Les congés spéciaux pour formation professionnelle sont étudiés dans le cadre de la formation professionnelle. Parmi les principaux congés particuliers, on trouve :
Certains supposent une ancienneté de service de trois mois : le décès d'un beau-parent, d'un frère ou d'une soeur ouvre droit à un jour de congé; la présélection militaire à trois jours. D'autres sont accordés sans condition d'ancienneté : mariage du salarié : quatre jours de congés payés; décès du conjoint ou d'un enfant : deux jours; mariage d'un enfant : un jour; décès du père, de la mère : un jour.
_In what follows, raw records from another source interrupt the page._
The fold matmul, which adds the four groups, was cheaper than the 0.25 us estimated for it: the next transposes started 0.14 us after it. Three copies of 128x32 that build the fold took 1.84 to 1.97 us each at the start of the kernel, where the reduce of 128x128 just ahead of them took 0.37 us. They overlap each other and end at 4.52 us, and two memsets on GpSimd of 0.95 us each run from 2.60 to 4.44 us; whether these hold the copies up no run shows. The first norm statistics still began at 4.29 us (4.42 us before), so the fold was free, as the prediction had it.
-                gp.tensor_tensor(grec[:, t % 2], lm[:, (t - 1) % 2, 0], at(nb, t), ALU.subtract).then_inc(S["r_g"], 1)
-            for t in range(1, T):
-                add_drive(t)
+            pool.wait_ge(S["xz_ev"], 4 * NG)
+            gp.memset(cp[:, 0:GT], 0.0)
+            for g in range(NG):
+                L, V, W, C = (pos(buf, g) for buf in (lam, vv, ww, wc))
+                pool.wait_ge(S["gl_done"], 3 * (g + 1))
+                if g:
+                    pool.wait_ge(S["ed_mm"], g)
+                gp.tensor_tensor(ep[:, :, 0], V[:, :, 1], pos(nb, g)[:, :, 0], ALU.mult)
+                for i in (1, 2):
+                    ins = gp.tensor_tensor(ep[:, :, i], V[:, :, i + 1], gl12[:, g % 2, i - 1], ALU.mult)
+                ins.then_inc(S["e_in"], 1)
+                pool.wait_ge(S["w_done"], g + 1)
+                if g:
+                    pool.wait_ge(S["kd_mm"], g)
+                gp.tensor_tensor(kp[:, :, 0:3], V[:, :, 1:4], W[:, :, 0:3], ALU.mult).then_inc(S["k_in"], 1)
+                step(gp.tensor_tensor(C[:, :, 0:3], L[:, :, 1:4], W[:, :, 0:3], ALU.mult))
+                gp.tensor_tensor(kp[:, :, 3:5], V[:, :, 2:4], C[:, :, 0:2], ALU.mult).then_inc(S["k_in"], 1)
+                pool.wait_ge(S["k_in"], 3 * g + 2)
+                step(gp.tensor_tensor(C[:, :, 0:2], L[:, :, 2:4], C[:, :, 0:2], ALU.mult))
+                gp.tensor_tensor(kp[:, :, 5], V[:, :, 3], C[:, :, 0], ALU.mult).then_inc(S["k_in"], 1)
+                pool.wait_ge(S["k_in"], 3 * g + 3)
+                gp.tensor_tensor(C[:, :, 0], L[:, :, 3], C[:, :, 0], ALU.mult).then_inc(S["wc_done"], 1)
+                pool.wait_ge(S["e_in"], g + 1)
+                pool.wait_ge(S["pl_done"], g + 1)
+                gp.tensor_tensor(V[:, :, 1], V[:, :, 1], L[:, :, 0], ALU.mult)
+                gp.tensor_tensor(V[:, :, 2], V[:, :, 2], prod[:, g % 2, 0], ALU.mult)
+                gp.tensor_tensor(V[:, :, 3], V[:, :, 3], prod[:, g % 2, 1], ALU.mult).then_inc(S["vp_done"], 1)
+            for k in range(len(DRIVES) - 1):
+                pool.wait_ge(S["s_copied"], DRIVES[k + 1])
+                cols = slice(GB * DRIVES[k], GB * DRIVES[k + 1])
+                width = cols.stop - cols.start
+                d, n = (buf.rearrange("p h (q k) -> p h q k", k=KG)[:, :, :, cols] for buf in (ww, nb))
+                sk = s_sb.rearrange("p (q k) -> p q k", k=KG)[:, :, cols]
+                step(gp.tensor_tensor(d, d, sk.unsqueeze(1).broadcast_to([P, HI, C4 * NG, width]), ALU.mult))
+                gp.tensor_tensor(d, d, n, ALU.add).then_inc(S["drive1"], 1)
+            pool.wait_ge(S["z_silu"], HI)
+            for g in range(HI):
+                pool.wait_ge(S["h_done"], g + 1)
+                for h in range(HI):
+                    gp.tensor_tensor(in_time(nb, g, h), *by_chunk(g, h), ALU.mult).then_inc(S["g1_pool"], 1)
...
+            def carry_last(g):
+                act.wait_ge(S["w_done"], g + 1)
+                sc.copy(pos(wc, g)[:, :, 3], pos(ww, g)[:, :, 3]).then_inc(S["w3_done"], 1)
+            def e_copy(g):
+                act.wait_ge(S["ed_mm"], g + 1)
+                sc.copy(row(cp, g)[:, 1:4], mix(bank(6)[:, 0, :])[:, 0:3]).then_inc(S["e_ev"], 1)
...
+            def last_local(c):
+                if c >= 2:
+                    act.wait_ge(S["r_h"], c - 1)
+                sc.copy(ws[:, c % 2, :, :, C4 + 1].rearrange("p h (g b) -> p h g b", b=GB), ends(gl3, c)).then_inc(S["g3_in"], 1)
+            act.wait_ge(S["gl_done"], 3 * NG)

Les conventions collectives ont un très grand rôle en ce domaine.
Congé de naissance : il s'agit d'un congé rémunéré de 14 jours accordé au salarié à l'occasion de la naissance ou de l'adoption d'un enfant. Ces 14 journées consécutives ou non sont prises dans les quinze jours entourant la naissance (ou suivant l'adoption). L'indemnité est identique au salaire qui aurait été perçu.
Pour obtenir un congé sabbatique, le salarié doit justifier d'au moins 36 mois d'ancienneté dans l'entreprise, consécutifs ou non, et de six années d'activité professionnelle. Il doit aussi ne pas avoir bénéficié au cours des six années précédentes dans l'entreprise d'un congé sabbatique, d'un congé pour création d'entreprise, ou d'un congé de formation d'une durée d'au moins six mois. La durée du congé sabbatique est de six mois et de onze mois au plus.
Le salarié doit informer son employeur par lettre recommandée avec demande d'accusé de réception, au moins trois mois avant la date de départ qu'il a choisie, en précisant la durée de ce congé (C. T. art. L.122-32-19). L'employeur a la possibilité de différer le congé dans la limite de six mois. Il peut également différer le départ en congé afin que le pourcentage des salariés simultanément absents de l'entreprise au titre des congés pour la création d'entreprise et sabbatique ne dépasse pas 2 % de l'effectif dans les entreprises de 200 salariés et plus, ou 2 % du nombre total des journées de travail effectuées dans les douze à quarante huit mois précédents pour les entreprises de moins de 200 salariés. Aucune rémunération n'est due. Le salarié qui ne retrouverait pas son emploi à l'issue du congé sabbatique du fait de l'employeur aurait droit à des dommages-intérêts en sus de l'indemnité de licenciement (C. T. art. L.122-32-26).
Le salarié qui veut créer ou reprendre une entreprise individuelle, commerciale, artisanale ou agricole, soit à titre individuel, soit dans le cadre d'une société ou d'une société coopérative ouvrière de production peut demander à s'absenter pendant une période d'un an renouvelable durant laquelle il n'est pas rémunéré (C.T. art. L.122-32-12). Le salarié doit avoir au moins 36 mois d'ancienneté dans l'entreprise, consécutifs ou non. Il doit préciser l'activité de l'entreprise qu'il prévoit de créer ou de reprendre. L'employeur peut différer le congé ou le refuser dans les mêmes conditions que pour le congé sabbatique.